If the target human body characteristic data meeting the first human body similarity threshold with the reference human body characteristic data, the target gait characteristic data meeting the gait similarity threshold with the reference gait characteristic data and the target human face characteristic data meeting the gait similarity threshold with the reference gait characteristic data are identified in the newly acquired monitoring data, and two of the three target human body characteristic data meeting the gait similarity threshold with the reference gait characteristic data, when determining an object to be tracked, the following situations can exist:
In case one, the objects to which both belong are the same. In this case, the object to which both belong may be determined as the object to be tracked.
In the second case, the two objects are different. In this case, if the target face feature data is included in both, the object to which the target face feature data belongs may be determined as the object to be tracked. If the target face feature data is not included in the target gait feature data, the object to which the target face feature data belongs can be determined as the object to be tracked.

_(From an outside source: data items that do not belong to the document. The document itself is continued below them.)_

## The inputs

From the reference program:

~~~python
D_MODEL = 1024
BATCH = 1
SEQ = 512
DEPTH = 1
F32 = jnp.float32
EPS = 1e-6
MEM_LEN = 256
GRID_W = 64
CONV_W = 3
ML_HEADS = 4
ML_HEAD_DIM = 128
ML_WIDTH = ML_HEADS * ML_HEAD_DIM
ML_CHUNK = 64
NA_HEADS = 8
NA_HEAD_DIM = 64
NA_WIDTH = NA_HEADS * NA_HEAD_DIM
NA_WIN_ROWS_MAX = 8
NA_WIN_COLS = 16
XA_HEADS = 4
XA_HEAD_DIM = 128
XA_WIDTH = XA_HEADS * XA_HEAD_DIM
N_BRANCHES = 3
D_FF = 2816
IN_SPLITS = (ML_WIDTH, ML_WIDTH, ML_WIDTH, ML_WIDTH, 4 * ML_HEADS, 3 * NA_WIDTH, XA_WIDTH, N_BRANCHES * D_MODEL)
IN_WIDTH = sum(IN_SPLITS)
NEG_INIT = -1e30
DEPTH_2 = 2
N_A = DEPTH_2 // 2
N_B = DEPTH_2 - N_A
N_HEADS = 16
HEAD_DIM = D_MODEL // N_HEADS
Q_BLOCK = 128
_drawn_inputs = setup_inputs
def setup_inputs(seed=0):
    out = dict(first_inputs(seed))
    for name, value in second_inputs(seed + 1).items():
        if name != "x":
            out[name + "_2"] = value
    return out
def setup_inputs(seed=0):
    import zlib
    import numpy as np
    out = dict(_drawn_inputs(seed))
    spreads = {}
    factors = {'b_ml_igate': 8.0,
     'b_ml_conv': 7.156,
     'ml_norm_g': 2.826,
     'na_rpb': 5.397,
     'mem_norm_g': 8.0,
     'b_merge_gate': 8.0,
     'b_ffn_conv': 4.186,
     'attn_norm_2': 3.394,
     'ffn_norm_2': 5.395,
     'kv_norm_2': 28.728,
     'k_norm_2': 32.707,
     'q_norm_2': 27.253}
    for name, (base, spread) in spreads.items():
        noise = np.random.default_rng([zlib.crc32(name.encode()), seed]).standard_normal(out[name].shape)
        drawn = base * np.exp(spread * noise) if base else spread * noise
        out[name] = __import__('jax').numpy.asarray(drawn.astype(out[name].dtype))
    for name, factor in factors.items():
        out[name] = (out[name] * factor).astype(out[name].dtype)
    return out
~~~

If the target face feature data meeting the face similarity threshold with the reference face feature data, the target face feature data meeting the first human body similarity threshold with the reference human body feature data, and the target face feature data meeting the gait similarity threshold with the reference gait feature data are identified in the newly acquired monitoring data, and the object to which the target face feature data belongs is different from at least one object in the objects to which the target face feature data and the target face feature data belong, the object to which the target face feature data belongs can be taken as the object to be tracked in consideration of higher accuracy of the recognition of the object by the face.
Optionally, tracking the object to be tracked based on the updated tracking reference data of the object to be tracked, including:
determining a track of the target vehicle, and analyzing monitoring data of monitoring devices positioned behind a first monitoring device in the track, wherein the first monitoring device is the monitoring device to which the monitoring data for analyzing that the object with the target characteristic data has the behavior of riding the target vehicle belongs. If the object to be tracked is determined not to be in the target vehicle, continuing to track the object to be tracked by taking the position of the second monitoring device as the initial tracking position according to the rest characteristic data except the vehicle characteristic data in the tracking reference data of the object to be tracked, wherein the second monitoring device is the monitoring device to which the monitoring data for determining that the object to be tracked is not in the target vehicle belongs.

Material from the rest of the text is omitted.